I’d be interested to know just how prevalent this is among extroverts vs. introverts, because I think of social anxiety as its own thing, not necessarily related to extroversion or introversion. An introvert might develop social anxiety because s/he never acquired the small talk toolbox, which is often necessary for paving the way to more meaningful interactions. In any case, if you’re an extrovert in my life who anxiously rehashes every conversation after its over, I’m sorry – I had no idea. Chances are, I was relieved that you were doing the talking.

9.  When you see us moving through a crowd at a party, talking to fifteen or twenty people in the span of your one conversation, don’t assume we’re being insincere or flighty… Years of interaction have taught us that in a social setting, our intensity can start to wear on people after too long, so (especially when first arriving at a gathering) we tend to float from group to group, in order to not burn out any one person’s tolerance.

I found this fascinating. I’ve known people whose “vibrant” or “intense” personalities were sources of social difficulty for them, so it squares with my experience, but I don’t think I would have made the connection. I just watched in awe as they filled the room with vitality.

And finally:

10.  We know what we are and we know it’s not going to change.  We’re aware, for the most part, that everyone is not like us, and we’re trying to get essential needs met in the way that is least intrusive and invasive  to people we recognize as very different from ourselves.  As confident or self-assured as we may seem, most of us are laboring under a constant worry that we’re annoying everyone around us, that we’re wearing on everyone’s last nerve, and that we’ll be sent away to wither alone.  We depend on you, our friends and loved ones, for something we know we can’t do without.  Your extrovert will understand if you come home from a long day at work and say, “Hey, hon, I need a little down time before dinner,” but if you just shut the door to your office or workshop without communicating the all-important “this is not about YOU and it is only for a couple of hours,” it can be a deeper rejection than you could possibly imagine.

An extrovert in my life highlighted this as particularly relevant. It was a revelation to me, but in retrospect, it shouldn’t have been. So I want to respond to two concerns I often hear from my extroverted friends: “I hope I’m not boring you” and “I hope I’m not bugging you.”

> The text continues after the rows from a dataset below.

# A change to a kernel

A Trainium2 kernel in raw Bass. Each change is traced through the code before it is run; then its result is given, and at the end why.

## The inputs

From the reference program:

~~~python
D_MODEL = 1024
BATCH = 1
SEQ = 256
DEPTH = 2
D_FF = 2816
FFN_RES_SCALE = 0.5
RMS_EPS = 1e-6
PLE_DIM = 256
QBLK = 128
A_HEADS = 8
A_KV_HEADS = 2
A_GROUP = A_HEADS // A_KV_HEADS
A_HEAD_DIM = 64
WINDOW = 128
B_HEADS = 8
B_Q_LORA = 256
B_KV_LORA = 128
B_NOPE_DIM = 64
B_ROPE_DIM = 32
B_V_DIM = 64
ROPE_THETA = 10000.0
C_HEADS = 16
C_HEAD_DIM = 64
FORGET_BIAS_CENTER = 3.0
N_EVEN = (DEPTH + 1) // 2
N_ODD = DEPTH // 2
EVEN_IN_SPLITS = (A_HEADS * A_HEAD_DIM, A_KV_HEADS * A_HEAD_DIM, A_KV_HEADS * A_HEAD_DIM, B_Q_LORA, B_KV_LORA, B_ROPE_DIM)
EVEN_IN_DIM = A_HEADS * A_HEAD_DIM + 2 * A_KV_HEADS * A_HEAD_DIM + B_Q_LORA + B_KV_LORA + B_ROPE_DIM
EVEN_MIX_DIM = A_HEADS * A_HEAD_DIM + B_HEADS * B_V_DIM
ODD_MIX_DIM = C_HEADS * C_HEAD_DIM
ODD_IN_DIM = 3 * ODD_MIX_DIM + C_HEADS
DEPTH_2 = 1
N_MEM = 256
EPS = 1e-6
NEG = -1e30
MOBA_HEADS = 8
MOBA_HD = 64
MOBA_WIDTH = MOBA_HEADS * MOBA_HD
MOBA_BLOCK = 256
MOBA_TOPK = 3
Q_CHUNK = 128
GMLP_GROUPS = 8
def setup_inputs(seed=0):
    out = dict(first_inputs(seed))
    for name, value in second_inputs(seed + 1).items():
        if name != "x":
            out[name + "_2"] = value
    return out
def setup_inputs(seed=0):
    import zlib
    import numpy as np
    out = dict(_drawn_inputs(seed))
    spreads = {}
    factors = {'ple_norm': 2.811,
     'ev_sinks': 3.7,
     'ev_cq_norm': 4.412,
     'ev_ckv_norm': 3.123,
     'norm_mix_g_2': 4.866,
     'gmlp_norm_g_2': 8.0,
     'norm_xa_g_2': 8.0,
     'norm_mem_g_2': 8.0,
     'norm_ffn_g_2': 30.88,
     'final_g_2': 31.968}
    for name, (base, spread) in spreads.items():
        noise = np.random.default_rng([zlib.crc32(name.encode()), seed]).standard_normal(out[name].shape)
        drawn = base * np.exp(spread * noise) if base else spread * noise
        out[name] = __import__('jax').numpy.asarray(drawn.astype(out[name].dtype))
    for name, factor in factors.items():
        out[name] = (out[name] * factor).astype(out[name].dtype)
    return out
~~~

If you’re talking about something that’s important to you, or interesting to you, or emotional for you, then you’re not boring me. And if you’re not trying to make me do too much talking or go out when I’m not in the mood, then you’re not bugging me, either. When I’m in a particularly introverted mood, I stay away from GChat, and I don’t answer my phone. (I do listen to voice messages to make sure I’m not ignoring an emergency call.) So if you get hold of me by one of these methods, you can rest assured that I’m up for a chat.